The nearest Constitutional Law instrument that can be cited here is of course the European Convention on Human Rights [ http://en.wikipedia.org/wiki/European_Convention_on_Human_Rights ] that spells out some of the key principles as enshrined in the Universal Declaration of Human Rights, the founding declamations of the United Nations Organisation.

These in turn are derived from the traditions of earlier advocates, as exemplified by the philosophers in Greece, as represented by Socrates and his students and followers and later by the likes of the Caliph Omar, to name only a few. 

The thinker Imam Ghazzali did a great deal to interpret and establish some of the key aspects of the same universal values. 

The values have been taking a long time in coming across in real Society.

The campaigns for establishing universal values for a just and fair Society have continued, with a variety of interruptions, obstacles and delays.

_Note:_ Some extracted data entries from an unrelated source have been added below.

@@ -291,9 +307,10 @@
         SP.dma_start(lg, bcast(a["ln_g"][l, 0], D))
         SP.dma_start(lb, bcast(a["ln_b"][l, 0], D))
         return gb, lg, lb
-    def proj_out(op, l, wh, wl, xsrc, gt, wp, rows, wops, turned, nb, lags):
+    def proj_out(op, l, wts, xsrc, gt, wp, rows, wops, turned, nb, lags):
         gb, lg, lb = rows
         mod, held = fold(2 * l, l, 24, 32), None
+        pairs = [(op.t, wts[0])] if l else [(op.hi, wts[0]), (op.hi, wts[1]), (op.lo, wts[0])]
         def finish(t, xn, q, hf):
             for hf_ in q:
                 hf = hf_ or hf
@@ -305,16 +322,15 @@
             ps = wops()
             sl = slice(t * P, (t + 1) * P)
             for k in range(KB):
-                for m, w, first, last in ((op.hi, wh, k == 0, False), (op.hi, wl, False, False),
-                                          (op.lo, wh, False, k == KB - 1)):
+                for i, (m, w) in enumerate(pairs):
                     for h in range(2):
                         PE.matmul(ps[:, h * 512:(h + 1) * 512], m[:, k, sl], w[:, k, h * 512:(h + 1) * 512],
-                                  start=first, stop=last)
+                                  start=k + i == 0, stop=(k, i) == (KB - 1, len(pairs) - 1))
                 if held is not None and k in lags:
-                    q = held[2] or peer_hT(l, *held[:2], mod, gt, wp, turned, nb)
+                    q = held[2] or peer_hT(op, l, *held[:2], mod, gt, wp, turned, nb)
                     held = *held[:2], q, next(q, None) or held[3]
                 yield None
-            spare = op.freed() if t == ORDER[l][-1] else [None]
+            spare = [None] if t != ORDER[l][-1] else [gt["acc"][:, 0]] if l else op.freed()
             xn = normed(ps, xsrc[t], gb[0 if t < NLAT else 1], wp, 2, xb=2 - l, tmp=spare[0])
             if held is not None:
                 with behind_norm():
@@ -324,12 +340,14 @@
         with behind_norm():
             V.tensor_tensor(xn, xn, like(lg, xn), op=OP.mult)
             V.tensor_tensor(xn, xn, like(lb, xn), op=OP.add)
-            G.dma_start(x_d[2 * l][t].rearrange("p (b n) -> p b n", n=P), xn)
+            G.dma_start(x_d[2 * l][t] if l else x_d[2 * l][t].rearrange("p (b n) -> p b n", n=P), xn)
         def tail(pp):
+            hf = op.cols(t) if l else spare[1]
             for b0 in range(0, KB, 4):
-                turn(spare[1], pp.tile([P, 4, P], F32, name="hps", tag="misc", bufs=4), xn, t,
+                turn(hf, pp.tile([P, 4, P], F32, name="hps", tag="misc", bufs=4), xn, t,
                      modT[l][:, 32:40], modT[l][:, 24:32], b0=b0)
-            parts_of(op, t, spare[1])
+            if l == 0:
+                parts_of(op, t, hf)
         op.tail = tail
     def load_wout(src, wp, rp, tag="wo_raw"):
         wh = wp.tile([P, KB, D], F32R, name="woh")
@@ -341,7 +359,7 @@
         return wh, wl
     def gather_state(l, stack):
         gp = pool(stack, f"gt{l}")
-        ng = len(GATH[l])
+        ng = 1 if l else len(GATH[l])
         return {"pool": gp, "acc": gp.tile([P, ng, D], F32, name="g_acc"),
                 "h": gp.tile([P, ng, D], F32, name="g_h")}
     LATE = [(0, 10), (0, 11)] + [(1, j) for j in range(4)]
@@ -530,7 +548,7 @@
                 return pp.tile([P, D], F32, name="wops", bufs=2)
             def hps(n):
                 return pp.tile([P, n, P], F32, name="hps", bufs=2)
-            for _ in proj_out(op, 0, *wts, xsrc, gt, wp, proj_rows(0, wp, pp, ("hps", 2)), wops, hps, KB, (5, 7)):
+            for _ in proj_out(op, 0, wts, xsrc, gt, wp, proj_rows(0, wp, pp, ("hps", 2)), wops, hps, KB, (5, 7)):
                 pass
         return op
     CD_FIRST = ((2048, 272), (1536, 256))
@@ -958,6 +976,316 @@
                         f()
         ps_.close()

In a more recent demonstration of the values, the thoughts of the English-born activist and campaigner Tom Paine [a typical but NOT definitive summary on his works and life can be seen online at http://en.wikipedia.org/wiki/Thomas_Paine].

The most recent contributions include the works, in aspects, of what is called the Marxist thinkers. 

I say “in aspects” because of the centralist collectivist thesis on which the premisses of most of what is known as the Marxist thinkers is based.

The “synthesis” [to rhetorically borrow a term from one of the foregoing schools and sources] that I have made and the one that I have been advocating on the KHOODEELAAR! Campaign Hour is the product of my recognising what I find to be the universally free and independent component of all the schools and sources.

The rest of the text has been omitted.